Tuesday, June 28, 2011

Code for interview

If we hire a software engineer in the company I work for, we always want to see some code of the applicant. This can be some part of an open source project the applicant is contributing, something from a course the person attends (in case of graduates) or they solve a short task we tell them.
I always find it extremely enlightening to see how people code because it tells you a lot about the way they think and work. Most of the time I am crestfallen however, about the quality of the code presented. So here is my list of things I look for in such code:
  • Short and concise. Don't try to show how much complexity you can handle, instead demonstrate that you avoid it as much as reasonably possible. Remove unneeded lines of code.
    If you are using code from an open source project, pick a single good source file which demonstrates how smart you are. Make it easy to access that file (e.g. send it by e-mail, don't tell the employer to download the latest 1.5 GB tarball and look for your name in the version history...).
  • Good names. Classes, methods, variables should have names that are as short as possible but telling.
  • Avoid gotos. All Gotos. Write your methods so that they are Dijkstra-Diagrams.
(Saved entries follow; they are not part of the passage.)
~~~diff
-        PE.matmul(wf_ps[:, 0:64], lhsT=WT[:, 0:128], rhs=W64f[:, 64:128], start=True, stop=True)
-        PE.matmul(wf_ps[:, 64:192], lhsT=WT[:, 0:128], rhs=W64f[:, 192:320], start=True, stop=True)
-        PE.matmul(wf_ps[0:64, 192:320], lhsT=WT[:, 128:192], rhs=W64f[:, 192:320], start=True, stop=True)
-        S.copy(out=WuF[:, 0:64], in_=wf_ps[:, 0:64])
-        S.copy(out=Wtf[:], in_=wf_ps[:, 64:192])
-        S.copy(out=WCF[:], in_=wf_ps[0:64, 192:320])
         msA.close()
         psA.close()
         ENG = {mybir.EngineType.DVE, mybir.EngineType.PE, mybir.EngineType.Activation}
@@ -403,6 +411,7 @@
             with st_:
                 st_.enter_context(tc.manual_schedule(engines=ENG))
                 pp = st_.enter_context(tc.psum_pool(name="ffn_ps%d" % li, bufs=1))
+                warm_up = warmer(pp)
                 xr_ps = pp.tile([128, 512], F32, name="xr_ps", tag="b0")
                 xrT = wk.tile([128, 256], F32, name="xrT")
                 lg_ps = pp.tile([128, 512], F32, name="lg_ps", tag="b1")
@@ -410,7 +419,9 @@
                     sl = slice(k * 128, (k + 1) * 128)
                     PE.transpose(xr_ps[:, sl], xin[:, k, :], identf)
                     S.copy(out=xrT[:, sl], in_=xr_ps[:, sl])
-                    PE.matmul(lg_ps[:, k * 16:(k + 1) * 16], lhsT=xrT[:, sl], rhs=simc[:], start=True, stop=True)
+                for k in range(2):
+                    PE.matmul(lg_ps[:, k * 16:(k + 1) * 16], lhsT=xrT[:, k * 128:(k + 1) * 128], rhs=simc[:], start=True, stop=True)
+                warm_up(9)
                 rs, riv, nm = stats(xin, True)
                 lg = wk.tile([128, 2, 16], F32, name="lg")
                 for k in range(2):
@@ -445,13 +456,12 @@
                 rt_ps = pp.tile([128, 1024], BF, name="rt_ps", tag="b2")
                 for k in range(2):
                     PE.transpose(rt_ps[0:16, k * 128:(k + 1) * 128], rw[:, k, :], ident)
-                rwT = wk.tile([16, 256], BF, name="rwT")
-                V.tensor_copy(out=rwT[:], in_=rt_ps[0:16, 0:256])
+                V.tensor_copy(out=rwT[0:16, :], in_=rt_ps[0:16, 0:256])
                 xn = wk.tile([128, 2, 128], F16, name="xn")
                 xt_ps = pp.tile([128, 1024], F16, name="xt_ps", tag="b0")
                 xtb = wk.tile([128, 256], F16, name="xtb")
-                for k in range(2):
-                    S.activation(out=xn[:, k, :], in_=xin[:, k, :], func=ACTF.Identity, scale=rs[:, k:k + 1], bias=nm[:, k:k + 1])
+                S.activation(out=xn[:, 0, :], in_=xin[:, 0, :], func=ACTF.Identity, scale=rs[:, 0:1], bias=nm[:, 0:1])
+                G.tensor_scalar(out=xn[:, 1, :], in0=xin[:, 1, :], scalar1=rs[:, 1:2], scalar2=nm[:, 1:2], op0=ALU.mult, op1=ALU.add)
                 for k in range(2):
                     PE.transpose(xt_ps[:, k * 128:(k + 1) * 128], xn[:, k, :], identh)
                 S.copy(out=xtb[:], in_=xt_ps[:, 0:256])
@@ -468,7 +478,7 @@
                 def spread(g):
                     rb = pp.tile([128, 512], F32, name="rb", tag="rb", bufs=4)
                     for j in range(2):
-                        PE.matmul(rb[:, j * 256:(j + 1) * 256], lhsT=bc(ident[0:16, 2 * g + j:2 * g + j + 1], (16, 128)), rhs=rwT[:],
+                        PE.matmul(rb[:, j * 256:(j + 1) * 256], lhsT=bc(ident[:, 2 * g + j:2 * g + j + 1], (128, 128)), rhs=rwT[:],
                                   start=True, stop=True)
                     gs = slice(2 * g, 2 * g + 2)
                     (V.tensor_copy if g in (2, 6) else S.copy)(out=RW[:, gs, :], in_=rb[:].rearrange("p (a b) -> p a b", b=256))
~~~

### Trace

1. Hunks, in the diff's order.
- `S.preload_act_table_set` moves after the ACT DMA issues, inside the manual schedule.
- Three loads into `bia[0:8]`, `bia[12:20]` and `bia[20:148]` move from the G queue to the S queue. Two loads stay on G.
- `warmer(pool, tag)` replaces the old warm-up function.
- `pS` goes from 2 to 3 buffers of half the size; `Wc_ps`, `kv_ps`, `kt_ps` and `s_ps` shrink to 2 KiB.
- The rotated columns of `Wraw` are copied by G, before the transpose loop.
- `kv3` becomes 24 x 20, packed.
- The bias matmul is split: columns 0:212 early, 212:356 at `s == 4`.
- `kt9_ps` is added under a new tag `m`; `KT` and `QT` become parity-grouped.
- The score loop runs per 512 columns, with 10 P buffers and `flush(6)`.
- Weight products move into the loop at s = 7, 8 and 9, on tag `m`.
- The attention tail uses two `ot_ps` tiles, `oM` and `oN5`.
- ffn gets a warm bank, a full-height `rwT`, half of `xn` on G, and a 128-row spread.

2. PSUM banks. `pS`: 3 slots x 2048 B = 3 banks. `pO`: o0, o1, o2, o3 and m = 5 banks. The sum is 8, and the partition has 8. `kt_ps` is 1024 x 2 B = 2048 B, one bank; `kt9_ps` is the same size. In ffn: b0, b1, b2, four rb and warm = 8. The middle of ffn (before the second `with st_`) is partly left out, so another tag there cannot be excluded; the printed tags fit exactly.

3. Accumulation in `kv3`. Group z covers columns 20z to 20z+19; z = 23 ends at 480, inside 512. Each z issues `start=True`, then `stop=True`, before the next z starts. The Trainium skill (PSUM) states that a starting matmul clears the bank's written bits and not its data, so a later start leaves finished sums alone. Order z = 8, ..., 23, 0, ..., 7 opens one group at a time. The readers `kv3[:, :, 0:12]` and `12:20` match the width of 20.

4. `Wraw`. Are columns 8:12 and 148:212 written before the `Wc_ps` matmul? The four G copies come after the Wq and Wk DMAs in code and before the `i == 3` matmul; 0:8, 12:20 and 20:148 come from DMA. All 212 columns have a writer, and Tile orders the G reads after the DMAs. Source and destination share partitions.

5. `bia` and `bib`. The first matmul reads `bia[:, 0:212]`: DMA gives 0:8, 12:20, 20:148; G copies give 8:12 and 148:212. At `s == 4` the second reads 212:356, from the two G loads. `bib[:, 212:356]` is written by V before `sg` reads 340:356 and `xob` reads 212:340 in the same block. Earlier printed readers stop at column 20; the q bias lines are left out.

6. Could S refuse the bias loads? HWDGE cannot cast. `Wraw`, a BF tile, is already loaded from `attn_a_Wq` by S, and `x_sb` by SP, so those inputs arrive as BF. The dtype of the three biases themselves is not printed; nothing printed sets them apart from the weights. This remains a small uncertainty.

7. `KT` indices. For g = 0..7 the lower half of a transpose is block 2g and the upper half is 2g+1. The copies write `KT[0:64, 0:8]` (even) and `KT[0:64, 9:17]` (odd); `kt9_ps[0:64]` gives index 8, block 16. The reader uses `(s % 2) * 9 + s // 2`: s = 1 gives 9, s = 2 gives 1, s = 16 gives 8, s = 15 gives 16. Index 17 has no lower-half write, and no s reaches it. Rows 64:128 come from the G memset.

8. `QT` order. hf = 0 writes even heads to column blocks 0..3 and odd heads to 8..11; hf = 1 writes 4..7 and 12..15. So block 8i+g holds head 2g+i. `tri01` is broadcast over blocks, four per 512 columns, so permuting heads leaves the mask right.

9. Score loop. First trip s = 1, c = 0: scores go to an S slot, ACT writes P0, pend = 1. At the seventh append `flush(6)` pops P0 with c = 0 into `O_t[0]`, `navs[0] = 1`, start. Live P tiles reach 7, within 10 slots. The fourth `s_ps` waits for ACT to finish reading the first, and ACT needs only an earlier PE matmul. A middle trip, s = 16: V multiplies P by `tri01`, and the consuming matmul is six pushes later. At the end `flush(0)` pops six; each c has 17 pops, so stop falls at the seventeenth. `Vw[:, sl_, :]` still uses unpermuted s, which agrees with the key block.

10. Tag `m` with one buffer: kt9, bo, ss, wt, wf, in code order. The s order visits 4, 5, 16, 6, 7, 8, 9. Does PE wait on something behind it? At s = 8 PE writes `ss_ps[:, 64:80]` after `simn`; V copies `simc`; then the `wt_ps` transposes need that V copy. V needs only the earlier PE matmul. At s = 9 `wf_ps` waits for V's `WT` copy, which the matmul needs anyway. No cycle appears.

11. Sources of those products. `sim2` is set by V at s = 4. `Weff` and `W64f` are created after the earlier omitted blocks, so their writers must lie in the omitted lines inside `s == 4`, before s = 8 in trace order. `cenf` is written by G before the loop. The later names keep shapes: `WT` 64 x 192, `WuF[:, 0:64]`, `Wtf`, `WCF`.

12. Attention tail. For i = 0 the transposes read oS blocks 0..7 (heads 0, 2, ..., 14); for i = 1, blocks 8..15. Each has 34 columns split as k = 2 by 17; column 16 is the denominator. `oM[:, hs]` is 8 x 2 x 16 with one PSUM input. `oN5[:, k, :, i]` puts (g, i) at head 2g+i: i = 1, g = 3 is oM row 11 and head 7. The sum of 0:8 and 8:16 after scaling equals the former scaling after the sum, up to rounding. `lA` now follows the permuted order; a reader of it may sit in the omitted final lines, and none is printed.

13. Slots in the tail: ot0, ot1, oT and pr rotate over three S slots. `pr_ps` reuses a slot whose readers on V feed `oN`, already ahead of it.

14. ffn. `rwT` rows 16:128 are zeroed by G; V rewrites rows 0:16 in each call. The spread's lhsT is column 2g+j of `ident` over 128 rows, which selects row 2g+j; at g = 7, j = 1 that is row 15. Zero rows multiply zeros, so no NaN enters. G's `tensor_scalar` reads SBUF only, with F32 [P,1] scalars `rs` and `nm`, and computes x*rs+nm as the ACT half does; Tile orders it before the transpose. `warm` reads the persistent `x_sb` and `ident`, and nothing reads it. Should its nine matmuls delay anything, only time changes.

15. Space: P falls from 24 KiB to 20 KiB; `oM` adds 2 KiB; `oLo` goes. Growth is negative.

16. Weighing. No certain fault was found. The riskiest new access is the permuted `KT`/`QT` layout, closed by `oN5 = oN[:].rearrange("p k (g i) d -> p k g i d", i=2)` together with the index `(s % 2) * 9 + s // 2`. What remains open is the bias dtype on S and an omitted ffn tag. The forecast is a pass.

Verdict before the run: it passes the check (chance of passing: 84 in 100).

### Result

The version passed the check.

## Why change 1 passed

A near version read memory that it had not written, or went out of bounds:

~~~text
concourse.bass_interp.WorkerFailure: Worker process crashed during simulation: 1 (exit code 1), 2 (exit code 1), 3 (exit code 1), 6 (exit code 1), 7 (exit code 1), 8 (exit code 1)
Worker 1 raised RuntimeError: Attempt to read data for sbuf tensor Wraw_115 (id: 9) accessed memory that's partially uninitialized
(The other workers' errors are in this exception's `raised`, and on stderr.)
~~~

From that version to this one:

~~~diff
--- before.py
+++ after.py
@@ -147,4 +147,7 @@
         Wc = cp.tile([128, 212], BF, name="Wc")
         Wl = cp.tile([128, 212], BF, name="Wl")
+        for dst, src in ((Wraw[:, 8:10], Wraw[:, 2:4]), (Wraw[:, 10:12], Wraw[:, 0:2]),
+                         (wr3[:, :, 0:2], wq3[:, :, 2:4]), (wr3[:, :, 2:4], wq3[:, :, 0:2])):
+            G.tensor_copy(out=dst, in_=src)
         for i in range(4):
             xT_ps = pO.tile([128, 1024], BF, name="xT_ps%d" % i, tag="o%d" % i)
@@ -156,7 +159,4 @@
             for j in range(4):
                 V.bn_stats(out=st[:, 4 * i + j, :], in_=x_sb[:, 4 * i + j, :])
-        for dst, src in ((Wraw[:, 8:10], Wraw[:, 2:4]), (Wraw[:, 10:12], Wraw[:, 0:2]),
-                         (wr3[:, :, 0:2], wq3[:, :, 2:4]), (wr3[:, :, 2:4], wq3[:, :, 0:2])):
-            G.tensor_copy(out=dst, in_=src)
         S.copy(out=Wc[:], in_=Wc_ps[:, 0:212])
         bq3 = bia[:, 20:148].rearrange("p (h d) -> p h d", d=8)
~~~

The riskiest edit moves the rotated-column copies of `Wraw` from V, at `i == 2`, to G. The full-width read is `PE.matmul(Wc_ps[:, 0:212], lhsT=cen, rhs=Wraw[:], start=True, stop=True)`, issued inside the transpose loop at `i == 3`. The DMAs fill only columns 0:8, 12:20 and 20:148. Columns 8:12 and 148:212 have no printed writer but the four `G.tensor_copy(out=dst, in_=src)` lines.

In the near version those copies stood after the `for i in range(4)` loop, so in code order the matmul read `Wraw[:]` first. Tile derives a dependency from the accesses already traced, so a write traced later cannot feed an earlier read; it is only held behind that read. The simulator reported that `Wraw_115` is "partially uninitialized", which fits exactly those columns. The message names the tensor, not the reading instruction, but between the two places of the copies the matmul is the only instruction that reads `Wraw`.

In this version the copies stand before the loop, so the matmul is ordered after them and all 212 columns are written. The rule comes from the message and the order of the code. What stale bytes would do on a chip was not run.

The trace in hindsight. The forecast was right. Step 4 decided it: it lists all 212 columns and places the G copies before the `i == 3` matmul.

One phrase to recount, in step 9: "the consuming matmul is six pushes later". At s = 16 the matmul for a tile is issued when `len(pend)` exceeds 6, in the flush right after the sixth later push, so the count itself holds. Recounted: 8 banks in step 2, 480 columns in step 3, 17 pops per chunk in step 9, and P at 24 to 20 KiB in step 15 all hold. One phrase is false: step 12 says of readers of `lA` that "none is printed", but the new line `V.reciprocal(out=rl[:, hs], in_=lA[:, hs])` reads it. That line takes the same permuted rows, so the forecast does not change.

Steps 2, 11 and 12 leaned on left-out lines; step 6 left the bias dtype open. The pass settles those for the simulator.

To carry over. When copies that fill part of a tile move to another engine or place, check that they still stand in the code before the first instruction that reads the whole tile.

Code is much easier to read if all the methods are exited at the last line of code. This means to avoid things like return-statements in the middle of the method, breaks in loops, fallthrough case-statements.
    Even exceptions are a kind of goto but you cannot usually avoid them, as they are given by the environment.
  • Don't comment what is obvious from the code. Some applicants try to demonstrate how well they are documenting their code by writing things like this:
    x = x + 1; // increase x by 1
    or
    /** Get name. */
    void String getName() {
      if (name == null) {
        name = createName();
      }
      return name;
    }
    In the first case, just remove the comment. In the second one could better comment that the method creates the name, if this has not yet happened. But it would be better yet to call that method getOrCreateName() because that would be a more fitting name.
  • Avoid long methods. If one of your method is longer than 20 lines you can possible split it up. Depending on the situation you can do so by inserting "section comments" or introducing helper methods. Using helper methods is usually the better method as it fosters reuse.